## Assignment
Print word for word the first line of the records below and every following line through the one containing "VectorE computes the"; print nothing else.

## Input records
+++

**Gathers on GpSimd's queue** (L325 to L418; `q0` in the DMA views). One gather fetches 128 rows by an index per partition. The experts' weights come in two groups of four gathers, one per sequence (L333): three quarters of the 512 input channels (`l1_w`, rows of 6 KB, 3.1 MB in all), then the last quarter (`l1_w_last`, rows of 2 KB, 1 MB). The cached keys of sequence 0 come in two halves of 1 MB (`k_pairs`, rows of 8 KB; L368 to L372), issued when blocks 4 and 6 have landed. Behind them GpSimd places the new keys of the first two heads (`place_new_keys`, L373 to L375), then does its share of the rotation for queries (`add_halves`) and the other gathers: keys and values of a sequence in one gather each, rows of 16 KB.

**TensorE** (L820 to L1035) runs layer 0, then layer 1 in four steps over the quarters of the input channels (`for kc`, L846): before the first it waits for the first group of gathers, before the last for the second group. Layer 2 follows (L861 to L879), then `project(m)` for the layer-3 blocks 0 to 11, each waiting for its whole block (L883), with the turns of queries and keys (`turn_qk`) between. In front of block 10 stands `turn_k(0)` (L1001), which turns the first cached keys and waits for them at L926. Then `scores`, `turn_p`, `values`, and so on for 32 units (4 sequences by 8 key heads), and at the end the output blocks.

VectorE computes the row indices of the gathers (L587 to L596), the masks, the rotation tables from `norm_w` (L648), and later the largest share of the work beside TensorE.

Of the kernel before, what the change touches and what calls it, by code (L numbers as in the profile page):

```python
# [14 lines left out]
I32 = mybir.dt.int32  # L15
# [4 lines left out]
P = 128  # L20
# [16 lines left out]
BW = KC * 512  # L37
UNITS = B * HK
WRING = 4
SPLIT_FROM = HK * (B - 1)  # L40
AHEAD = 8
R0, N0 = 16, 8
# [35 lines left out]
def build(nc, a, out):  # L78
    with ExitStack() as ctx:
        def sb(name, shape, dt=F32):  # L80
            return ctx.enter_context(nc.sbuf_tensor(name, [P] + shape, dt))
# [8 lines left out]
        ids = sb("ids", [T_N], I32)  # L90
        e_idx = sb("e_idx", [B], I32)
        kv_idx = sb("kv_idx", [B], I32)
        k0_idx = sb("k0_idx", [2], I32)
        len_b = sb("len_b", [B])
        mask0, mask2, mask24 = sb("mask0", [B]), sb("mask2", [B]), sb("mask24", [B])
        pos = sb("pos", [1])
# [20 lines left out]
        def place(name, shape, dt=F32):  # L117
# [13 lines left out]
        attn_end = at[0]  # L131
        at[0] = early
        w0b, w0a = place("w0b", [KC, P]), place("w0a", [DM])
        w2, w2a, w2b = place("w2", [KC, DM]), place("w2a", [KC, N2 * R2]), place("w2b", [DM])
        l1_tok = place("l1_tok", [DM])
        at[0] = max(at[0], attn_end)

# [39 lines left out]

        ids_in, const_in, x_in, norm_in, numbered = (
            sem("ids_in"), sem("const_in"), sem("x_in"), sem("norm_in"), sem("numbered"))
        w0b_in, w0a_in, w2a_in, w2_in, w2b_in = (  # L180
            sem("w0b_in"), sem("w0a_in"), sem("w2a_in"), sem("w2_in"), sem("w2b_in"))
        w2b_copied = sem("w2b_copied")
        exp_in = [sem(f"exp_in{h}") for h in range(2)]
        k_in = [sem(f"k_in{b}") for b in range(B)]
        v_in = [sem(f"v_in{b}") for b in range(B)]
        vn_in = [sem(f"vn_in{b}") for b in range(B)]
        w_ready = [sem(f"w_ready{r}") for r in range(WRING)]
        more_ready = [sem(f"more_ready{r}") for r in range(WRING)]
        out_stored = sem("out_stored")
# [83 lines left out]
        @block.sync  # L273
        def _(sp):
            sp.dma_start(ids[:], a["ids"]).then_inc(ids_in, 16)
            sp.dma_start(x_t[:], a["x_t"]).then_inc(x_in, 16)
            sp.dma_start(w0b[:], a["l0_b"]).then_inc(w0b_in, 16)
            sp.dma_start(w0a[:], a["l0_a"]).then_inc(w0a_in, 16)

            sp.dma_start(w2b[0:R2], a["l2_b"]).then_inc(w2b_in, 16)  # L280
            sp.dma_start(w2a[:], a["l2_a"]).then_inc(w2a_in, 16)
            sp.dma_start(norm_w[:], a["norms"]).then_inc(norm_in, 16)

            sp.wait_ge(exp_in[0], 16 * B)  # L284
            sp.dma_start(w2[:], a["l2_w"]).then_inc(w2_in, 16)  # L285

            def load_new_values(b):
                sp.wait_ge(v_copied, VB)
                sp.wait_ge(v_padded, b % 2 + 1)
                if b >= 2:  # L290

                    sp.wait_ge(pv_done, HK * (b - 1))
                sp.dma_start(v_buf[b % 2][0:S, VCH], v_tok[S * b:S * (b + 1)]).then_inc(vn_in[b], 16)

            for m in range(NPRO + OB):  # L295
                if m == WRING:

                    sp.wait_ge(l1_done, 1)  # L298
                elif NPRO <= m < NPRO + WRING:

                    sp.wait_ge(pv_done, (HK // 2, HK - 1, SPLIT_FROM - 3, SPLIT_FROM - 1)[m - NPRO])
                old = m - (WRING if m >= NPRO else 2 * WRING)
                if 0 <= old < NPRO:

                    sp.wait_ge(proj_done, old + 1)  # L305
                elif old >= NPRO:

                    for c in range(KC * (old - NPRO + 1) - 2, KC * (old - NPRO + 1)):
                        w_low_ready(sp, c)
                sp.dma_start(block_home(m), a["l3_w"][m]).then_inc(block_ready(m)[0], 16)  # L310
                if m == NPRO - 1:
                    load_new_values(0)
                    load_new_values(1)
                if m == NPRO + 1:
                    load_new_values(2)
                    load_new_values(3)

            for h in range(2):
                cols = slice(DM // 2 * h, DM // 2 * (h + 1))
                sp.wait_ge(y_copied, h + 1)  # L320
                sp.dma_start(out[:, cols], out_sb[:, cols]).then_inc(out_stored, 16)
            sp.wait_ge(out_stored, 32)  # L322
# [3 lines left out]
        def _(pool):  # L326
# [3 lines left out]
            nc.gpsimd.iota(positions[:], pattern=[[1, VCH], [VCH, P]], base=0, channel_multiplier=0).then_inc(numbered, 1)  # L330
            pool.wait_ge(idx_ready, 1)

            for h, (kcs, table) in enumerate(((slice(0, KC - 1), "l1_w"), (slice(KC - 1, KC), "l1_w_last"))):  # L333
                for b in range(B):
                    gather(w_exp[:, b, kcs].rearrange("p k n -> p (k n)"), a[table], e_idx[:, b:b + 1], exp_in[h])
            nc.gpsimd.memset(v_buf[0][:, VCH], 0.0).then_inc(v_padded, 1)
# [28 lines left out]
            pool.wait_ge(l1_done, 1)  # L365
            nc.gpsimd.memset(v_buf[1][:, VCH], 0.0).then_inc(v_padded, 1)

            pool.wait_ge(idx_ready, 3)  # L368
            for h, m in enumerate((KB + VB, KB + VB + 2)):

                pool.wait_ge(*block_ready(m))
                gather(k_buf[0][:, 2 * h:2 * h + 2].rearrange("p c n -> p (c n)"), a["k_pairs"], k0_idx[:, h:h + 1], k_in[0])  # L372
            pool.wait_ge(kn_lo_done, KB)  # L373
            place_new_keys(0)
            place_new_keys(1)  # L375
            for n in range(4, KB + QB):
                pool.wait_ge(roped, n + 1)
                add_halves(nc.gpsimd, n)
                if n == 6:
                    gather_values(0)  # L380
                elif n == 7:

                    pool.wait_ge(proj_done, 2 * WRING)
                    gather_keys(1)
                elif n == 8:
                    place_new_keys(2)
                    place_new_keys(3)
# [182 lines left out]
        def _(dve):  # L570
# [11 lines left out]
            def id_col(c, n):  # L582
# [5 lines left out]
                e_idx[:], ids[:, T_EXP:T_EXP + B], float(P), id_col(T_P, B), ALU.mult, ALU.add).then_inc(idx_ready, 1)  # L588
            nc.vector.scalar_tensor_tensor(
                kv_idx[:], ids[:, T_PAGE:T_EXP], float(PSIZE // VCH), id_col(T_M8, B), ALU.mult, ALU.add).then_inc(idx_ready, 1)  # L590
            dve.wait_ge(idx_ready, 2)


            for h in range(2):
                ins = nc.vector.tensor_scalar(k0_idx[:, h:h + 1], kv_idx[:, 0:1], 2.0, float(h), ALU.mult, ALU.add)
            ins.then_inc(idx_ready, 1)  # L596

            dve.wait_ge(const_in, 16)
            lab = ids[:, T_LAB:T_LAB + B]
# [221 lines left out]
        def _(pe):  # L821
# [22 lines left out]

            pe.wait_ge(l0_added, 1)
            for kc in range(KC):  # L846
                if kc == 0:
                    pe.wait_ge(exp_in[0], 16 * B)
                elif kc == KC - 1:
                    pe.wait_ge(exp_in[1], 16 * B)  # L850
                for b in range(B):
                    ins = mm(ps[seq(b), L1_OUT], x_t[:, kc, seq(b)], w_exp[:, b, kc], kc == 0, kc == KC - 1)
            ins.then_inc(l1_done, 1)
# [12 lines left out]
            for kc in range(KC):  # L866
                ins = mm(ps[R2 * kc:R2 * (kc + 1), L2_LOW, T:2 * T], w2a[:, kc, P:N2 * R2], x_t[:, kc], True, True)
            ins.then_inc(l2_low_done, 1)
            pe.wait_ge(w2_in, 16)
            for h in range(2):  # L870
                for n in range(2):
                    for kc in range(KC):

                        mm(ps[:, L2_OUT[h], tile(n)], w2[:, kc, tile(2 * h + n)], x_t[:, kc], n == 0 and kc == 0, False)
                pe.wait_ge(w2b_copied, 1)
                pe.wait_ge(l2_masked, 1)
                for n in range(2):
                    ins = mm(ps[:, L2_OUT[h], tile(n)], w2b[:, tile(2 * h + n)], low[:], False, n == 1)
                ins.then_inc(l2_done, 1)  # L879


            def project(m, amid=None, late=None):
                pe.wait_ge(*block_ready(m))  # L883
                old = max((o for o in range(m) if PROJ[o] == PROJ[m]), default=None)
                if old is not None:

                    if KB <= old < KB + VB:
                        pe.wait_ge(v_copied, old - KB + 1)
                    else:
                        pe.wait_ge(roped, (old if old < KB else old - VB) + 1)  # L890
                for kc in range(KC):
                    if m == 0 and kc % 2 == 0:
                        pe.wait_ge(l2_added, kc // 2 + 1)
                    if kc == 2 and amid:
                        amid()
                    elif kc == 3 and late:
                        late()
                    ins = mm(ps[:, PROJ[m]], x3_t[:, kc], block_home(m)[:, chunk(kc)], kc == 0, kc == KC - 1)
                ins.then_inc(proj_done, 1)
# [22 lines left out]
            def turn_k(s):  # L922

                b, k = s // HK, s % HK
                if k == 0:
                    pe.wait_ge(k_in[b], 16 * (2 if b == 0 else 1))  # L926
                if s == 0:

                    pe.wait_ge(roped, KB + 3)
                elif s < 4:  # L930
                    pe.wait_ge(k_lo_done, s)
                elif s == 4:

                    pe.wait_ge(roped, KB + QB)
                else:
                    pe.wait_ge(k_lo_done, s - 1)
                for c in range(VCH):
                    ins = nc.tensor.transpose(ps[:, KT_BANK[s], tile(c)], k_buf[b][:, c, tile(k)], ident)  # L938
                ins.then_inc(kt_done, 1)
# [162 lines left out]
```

+++

## Answer
**Gathers on GpSimd's queue** (L325 to L418; `q0` in the DMA views). One gather fetches 128 rows by an index per partition. The experts' weights come in two groups of four gathers, one per sequence (L333): three quarters of the 512 input channels (`l1_w`, rows of 6 KB, 3.1 MB in all), then the last quarter (`l1_w_last`, rows of 2 KB, 1 MB). The cached keys of sequence 0 come in two halves of 1 MB (`k_pairs`, rows of 8 KB; L368 to L372), issued when blocks 4 and 6 have landed. Behind them GpSimd places the new keys of the first two heads (`place_new_keys`, L373 to L375), then does its share of the rotation for queries (`add_halves`) and the other gathers: keys and values of a sequence in one gather each, rows of 16 KB.

**TensorE** (L820 to L1035) runs layer 0, then layer 1 in four steps over the quarters of the input channels (`for kc`, L846): before the first it waits for the first group of gathers, before the last for the second group. Layer 2 follows (L861 to L879), then `project(m)` for the layer-3 blocks 0 to 11, each waiting for its whole block (L883), with the turns of queries and keys (`turn_qk`) between. In front of block 10 stands `turn_k(0)` (L1001), which turns the first cached keys and waits for them at L926. Then `scores`, `turn_p`, `values`, and so on for 32 units (4 sequences by 8 key heads), and at the end the output blocks.

VectorE computes the row indices of the gathers (L587 to L596), the masks, the rotation tables from `norm_w` (L648), and later the largest share of the work beside TensorE.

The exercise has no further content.